News/Research

Ken Goldberg at the 12th Annual Workshop on the Algorithmic Foundations of Robotics

18 Jan, 2017

Ken Goldberg at the 12th Annual Workshop on the Algorithmic Foundations of Robotics

UC Berkeley students and faculty attended the 12th International Workshop on the Algorithmic Foundations of Robotics (WAFR). The conference ran from Sunday December 18th to Tuesday the 20th, starting with technical tours of the UC Berkeley and Stanford robotics labs on Saturday the 17th. This year the main venue was the Exploratorium, a “public learning laboratory” founded by Frank Oppenheimer in 1969 and described by the New York Times as the most important science museum opened since the mid-20th century. Characterized as "a mad scientist's penny arcade, scientific funhouse, and experimental lab,” it is considered the prototype for participatory science museums around the world.

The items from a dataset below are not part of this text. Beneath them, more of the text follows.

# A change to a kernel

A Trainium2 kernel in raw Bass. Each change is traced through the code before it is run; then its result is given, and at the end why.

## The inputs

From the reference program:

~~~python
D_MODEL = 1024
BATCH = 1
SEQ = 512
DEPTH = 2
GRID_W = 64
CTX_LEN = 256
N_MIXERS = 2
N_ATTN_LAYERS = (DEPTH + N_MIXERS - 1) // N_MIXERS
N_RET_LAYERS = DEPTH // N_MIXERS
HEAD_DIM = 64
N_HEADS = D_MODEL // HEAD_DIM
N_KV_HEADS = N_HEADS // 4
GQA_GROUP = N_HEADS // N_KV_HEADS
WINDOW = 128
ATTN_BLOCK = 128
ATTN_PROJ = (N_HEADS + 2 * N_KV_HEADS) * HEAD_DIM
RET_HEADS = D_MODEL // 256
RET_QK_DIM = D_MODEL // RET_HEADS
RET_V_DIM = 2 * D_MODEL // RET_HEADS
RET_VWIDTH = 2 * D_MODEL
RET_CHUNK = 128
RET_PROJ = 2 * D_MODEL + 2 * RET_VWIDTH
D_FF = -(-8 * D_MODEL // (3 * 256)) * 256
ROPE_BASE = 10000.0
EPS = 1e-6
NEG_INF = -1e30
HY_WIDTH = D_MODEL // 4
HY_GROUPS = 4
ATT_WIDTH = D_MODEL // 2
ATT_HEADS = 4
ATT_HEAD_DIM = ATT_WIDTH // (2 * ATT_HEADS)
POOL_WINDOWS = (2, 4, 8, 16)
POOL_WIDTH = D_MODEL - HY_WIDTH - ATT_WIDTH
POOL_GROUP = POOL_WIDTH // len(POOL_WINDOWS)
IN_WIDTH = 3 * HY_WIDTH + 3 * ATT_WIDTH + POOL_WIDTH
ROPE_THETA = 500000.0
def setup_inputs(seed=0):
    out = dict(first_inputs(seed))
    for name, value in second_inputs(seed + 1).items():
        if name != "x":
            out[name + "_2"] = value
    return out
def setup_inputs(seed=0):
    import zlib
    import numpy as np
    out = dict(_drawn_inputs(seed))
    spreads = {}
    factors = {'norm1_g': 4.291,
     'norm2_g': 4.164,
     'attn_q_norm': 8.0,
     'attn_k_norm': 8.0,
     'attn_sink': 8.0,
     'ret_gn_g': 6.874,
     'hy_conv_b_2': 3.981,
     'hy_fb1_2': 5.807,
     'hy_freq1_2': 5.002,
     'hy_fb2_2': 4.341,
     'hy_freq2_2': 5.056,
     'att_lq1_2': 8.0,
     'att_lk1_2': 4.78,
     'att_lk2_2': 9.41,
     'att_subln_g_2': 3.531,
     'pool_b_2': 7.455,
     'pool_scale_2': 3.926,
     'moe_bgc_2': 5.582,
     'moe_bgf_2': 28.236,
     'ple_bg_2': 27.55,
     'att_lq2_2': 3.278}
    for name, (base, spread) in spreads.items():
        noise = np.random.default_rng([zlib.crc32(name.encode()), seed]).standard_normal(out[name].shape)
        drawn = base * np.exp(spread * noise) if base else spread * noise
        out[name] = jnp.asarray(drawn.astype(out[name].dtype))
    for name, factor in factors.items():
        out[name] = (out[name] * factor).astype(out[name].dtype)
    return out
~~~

Goldberg was the chair of the conference's session on robust manipulation and assembly on the 20th. Several papers that Goldberg co-authored were presented at the conference, including Synthesis of Energy-Bounded Planar Caging Grasps using Persistent Homology; and SWIRL: A Sequential Windowed Inverse Reinforcement Learning Algorithm for Robot Tasks With Delayed Rewards.

The first Workshop on the Algorithmic Foundations of Robotics was held in San Francisco in 1994, organized by Jean-Claude Latombe, Dan Halperin, Lydia Kavraki, and Ken Goldberg as a single-track meeting for presenting new research on the design and analysis of robot algorithms from both theoretical and practical perspectives. Since then, WAFR has been held every two years in Toulouse, Houston, Dartmouth, Nice, Utrecht, New York, Guanajuato, Singapore, Boston, and Istanbul. Papers focus on fundamental algorithmic issues, such as complexity, machine learning, probabilistic reasoning, and applications to manufacturing, surgery, distributed robotics, human- robot interaction, intelligent prosthetics, computer animation, and computational biology.

WAFR 2016 was sponsored by CITRIS, NVIDIA, Siemens, Samsung, ABB, Skydio, Microsoft, The International Foundation for Robotics Research, OSARO, Disney, Softbank Robotics and the National Science Foundation.